Even before implementing Summit K12, Hacho had prioritized academic fluency — promoting student discourse, visual scaffolds, and structured small-group conversation throughout the district.

The Challenge

When Wenatchee analyzed their WIDA assessment data, they found a persistent problem: speaking scores were stagnant. Students weren't gaining oral fluency at the rate the district had hoped for.

"We realized that our speaking scores were stagnant. We were not seeing any growth."

— Brittany Hacho

The WIDA testing timeline made matters worse. Testing happens in February, but results don't come back until late May. By the time teachers had data, the school year was nearly over. Students were heading into assessments without clear guidance — and without confidence.

The district needed a way to monitor speaking practice and provide targeted feedback at scale, without waiting months for results.

The Search for a Better Solution

Wenatchee needed something that could close the gap between instruction and assessment — a tool that gave teachers real-time feedback on speaking performance and helped students understand exactly what stronger speaking required.

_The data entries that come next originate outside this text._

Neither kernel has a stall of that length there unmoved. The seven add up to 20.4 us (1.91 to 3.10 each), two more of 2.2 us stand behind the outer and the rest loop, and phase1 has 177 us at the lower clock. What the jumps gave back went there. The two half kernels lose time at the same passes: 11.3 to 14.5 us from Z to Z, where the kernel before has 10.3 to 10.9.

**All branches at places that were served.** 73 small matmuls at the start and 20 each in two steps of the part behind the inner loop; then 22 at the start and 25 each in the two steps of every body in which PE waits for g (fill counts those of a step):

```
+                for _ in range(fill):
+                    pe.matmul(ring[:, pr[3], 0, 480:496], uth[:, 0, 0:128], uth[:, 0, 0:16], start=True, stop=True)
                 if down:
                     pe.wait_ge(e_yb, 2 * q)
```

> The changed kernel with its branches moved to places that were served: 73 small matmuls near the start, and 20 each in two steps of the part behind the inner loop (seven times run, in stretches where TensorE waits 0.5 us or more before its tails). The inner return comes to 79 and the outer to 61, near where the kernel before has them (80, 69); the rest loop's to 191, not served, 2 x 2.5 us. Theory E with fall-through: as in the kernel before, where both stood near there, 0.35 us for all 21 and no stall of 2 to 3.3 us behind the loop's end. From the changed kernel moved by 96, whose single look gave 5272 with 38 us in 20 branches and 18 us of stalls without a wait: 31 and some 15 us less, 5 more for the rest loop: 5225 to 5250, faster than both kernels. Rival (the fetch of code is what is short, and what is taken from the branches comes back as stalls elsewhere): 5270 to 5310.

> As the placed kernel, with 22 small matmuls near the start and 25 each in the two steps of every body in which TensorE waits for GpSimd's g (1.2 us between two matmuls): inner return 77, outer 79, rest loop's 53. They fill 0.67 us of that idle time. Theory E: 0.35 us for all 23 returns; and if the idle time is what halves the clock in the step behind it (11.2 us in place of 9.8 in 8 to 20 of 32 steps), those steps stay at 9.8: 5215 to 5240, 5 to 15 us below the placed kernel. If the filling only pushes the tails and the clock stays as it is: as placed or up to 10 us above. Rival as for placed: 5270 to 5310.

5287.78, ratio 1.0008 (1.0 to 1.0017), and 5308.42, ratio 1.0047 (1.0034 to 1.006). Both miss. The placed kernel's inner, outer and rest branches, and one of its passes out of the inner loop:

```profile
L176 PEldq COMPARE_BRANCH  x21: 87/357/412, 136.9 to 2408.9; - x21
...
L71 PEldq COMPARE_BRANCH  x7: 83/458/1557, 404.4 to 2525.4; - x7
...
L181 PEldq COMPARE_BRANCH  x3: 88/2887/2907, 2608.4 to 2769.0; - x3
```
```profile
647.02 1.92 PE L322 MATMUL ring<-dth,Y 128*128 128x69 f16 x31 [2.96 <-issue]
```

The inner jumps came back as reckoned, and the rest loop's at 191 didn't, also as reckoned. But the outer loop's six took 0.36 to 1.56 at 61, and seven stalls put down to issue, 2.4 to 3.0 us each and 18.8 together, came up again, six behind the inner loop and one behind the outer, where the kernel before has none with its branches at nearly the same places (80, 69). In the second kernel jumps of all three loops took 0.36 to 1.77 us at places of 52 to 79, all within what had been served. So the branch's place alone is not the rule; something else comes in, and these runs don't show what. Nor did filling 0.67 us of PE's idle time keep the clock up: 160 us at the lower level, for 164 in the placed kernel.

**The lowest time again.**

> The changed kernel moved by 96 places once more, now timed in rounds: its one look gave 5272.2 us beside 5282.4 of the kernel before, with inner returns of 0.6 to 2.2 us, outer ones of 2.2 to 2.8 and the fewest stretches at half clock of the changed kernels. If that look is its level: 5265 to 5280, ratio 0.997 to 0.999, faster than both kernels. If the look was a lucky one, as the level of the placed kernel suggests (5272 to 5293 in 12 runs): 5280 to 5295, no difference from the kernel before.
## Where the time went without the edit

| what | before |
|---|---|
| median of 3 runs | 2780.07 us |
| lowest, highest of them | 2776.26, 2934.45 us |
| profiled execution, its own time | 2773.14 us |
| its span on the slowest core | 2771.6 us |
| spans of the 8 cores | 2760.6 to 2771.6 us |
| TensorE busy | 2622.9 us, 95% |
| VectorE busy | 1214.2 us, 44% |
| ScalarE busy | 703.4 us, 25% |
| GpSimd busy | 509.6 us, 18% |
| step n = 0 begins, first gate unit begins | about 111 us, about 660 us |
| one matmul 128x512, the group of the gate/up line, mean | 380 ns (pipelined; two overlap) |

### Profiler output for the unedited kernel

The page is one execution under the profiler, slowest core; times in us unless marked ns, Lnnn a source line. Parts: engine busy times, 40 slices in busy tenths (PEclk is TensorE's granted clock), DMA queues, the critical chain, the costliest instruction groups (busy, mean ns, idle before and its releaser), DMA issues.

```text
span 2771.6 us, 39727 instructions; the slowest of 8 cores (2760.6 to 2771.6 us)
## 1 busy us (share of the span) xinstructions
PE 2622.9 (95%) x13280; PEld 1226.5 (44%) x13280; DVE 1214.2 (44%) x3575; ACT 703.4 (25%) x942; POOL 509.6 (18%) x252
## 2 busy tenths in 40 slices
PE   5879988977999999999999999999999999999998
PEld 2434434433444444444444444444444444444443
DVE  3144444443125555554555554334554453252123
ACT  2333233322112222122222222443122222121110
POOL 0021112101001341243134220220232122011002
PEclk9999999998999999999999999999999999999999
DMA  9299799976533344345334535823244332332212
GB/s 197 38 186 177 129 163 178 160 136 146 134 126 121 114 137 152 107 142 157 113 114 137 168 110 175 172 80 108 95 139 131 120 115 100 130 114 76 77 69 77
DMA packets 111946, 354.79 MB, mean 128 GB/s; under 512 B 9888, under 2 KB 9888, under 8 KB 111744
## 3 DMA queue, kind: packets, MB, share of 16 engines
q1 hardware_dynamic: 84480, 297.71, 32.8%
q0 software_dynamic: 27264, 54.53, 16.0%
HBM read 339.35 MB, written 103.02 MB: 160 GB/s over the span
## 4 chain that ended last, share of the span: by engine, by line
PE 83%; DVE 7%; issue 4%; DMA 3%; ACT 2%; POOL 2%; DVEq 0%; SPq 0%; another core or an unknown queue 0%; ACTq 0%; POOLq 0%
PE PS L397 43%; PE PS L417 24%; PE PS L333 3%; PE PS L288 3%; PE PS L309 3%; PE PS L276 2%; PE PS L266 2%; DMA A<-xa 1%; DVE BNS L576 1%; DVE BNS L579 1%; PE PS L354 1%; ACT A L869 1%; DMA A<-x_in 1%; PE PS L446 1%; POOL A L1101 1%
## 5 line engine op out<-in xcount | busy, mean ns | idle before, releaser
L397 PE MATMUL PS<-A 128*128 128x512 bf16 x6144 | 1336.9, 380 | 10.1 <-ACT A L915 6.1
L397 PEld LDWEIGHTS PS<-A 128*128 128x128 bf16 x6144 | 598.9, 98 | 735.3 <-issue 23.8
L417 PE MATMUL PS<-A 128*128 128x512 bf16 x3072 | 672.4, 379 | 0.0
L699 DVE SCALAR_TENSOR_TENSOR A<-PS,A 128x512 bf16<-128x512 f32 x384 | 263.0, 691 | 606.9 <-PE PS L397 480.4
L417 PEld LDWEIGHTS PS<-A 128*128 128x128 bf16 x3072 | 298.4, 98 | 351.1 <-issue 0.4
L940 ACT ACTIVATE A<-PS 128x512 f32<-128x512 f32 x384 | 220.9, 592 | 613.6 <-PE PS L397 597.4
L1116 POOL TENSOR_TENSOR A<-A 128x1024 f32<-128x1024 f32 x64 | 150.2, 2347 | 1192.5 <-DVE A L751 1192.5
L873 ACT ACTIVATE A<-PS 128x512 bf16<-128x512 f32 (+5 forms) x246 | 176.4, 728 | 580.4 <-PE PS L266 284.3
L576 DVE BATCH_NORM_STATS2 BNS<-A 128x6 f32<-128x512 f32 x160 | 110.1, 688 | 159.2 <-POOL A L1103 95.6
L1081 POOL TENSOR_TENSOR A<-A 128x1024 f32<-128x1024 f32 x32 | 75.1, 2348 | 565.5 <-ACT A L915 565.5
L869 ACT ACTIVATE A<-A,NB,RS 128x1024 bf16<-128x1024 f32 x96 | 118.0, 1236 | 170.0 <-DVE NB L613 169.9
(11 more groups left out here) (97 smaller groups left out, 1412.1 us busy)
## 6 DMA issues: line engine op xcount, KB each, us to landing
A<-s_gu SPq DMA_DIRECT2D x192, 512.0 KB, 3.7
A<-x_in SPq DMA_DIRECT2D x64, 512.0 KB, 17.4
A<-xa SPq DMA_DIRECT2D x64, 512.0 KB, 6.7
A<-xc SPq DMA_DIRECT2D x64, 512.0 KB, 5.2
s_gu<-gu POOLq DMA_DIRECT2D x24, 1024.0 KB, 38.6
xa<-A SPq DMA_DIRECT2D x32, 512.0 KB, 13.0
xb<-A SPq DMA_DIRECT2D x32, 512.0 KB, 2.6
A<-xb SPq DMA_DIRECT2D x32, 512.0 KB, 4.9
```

After learning about Connect to Literacy™ at a conference, the district launched a pilot. The results were immediate. Teachers could sit with a student, administer a speaking practice task, and receive AI-supported scoring and personalized guidance on the spot — no waiting, no guesswork.

The Solution

Wenatchee targeted students in grades four through six. Teachers helped students understand what proficiency actually looked like — and gave them the feedback to get there.

"You said five words... the prompt was expecting two to three sentences. You need to talk a little bit more."

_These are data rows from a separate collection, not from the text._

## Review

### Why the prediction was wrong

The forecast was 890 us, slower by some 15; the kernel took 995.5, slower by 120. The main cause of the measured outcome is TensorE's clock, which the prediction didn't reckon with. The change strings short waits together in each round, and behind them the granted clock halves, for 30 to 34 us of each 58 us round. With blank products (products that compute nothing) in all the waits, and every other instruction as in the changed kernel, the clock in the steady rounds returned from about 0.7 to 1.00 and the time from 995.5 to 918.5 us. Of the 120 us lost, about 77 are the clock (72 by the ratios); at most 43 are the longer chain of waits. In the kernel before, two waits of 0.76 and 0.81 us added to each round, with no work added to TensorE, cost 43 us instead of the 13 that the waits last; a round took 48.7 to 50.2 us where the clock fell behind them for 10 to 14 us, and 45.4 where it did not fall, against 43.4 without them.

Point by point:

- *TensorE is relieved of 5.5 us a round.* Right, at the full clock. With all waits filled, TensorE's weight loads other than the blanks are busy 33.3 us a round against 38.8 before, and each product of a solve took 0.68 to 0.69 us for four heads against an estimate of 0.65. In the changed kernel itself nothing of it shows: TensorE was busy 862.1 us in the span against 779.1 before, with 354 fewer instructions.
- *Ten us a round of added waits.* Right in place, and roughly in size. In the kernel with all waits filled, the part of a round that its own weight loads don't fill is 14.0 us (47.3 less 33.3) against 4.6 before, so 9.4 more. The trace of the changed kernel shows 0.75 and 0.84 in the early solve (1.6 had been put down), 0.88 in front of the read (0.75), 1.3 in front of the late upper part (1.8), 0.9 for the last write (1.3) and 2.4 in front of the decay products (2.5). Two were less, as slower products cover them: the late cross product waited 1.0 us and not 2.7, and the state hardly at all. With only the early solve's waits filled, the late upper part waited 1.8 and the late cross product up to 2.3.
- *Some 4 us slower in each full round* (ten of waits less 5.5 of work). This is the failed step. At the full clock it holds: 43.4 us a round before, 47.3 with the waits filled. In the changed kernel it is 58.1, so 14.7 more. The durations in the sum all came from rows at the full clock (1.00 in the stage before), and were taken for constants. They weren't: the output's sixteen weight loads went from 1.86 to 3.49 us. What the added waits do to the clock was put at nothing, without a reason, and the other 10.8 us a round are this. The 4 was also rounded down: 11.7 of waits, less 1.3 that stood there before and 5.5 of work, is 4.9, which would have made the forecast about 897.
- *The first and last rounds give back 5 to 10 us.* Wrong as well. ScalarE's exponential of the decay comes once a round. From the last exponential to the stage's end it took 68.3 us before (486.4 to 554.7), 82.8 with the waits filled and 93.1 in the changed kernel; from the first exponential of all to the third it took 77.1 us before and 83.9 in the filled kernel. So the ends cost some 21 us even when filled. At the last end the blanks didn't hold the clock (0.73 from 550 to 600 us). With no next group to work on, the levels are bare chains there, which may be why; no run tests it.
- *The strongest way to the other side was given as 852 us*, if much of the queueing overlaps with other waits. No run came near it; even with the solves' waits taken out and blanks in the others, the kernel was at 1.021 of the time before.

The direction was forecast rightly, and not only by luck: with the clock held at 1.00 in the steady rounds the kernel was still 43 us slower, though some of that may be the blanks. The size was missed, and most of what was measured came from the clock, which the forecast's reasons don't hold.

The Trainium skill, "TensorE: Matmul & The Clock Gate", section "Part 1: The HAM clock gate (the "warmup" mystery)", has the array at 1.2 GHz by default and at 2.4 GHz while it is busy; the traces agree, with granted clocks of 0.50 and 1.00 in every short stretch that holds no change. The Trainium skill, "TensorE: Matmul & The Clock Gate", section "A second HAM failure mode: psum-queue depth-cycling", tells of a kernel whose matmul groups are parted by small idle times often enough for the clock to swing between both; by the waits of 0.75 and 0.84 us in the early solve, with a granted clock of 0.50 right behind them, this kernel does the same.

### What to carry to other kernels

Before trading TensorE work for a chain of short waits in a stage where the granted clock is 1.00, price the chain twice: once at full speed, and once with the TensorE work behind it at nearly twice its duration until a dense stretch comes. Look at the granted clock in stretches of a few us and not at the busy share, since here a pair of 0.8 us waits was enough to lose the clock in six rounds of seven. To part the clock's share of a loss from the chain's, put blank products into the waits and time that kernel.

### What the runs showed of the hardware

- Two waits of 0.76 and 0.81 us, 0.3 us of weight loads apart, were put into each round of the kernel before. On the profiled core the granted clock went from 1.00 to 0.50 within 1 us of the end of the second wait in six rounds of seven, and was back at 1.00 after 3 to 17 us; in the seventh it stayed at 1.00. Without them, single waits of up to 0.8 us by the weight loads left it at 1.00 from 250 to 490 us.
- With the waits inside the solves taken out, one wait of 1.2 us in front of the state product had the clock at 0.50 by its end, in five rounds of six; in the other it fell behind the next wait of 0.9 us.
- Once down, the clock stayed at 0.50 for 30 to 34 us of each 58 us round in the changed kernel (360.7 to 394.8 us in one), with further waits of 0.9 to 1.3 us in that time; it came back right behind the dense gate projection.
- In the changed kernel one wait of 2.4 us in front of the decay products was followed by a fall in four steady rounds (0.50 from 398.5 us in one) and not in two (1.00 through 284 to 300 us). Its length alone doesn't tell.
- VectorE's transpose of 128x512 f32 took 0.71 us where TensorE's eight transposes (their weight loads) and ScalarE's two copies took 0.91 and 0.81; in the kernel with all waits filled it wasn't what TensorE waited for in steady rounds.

— Wenatchee teacher, coaching a student in real time

Students practiced again and again, reviewed results immediately, and acted on feedback right away. They could see — clearly — what happened when they pushed themselves to say more.

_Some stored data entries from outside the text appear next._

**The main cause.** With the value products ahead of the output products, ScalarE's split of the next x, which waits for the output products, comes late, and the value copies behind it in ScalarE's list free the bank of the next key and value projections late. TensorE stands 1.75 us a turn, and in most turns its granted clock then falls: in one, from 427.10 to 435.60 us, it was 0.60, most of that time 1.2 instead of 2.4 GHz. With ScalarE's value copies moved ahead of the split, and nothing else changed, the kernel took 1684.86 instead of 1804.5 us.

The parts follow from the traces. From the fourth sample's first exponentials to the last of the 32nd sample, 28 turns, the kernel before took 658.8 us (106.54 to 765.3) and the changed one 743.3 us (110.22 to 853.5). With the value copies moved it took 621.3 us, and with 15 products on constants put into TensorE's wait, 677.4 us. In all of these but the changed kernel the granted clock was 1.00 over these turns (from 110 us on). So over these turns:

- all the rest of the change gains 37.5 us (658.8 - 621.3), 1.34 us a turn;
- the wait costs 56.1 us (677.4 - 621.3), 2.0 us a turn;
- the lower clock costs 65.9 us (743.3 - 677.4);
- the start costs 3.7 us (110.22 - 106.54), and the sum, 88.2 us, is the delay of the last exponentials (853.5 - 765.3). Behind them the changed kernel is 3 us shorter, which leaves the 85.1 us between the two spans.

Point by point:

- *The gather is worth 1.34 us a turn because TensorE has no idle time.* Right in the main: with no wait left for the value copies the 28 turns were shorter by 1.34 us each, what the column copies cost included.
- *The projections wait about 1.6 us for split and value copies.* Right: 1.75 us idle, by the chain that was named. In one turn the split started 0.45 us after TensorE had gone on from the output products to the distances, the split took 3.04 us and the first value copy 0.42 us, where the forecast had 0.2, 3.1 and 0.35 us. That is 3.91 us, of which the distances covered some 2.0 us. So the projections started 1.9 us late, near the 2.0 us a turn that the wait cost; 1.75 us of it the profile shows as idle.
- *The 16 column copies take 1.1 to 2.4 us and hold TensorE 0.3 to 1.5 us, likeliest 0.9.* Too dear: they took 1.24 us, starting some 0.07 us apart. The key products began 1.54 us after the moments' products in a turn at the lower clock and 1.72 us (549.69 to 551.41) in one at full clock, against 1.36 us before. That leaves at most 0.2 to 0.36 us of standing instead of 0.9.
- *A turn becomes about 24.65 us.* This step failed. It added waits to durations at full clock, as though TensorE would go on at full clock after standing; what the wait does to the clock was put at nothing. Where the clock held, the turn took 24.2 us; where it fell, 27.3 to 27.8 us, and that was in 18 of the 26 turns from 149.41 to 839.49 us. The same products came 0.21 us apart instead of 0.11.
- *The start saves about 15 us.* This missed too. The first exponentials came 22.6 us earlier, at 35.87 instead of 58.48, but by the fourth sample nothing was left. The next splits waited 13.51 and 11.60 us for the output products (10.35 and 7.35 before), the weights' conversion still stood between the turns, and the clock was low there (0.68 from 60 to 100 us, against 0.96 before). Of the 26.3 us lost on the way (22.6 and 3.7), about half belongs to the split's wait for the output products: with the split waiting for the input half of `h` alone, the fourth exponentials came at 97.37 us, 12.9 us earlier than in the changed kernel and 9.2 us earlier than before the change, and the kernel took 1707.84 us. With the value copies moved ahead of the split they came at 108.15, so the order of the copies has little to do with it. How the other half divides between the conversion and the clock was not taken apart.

"Oh wow, when I do this, I score higher."

— Wenatchee student

The impact was dramatic. Two-thirds of all targeted multilingual learners exited ELD services. Even students who didn't fully exit showed significant growth, and the district came away with a clear roadmap for continued development.

One fourth-grade student became a symbol of the shift. He had been quiet and anxious about learning English. By the end of the year, he was the one asking his teacher to pull him for practice.

"I'm ready. Are you pulling me today?"

— Wenatchee fourth-grade student

Most Impactful Features

  • Immediate, WIDA-aligned speaking feedback that closes the data gap
  • AI-supported scoring that makes progress monitoring scalable for teachers
  • Personalized learning plans adjusted to address individual growth areas
  • Structured speaking practice that builds academic language output
  • Real-time visibility that shifts student mindset from anxiety to pride

Ongoing Partnership and Support

Wenatchee didn't just improve speaking outcomes — they changed how students felt about the assessment experience. WIDA shifted from something students feared to something they looked forward to.

"It's not something they have to do. It's something they get to do... they get to show off their bilingual superpowers."

— Brittany Hacho

Summit K12 helped Wenatchee learners find their voice — and the confidence to use it. That shift, from quiet and anxious to proud and prepared, is exactly the kind of outcome that lasts long after a test score fades.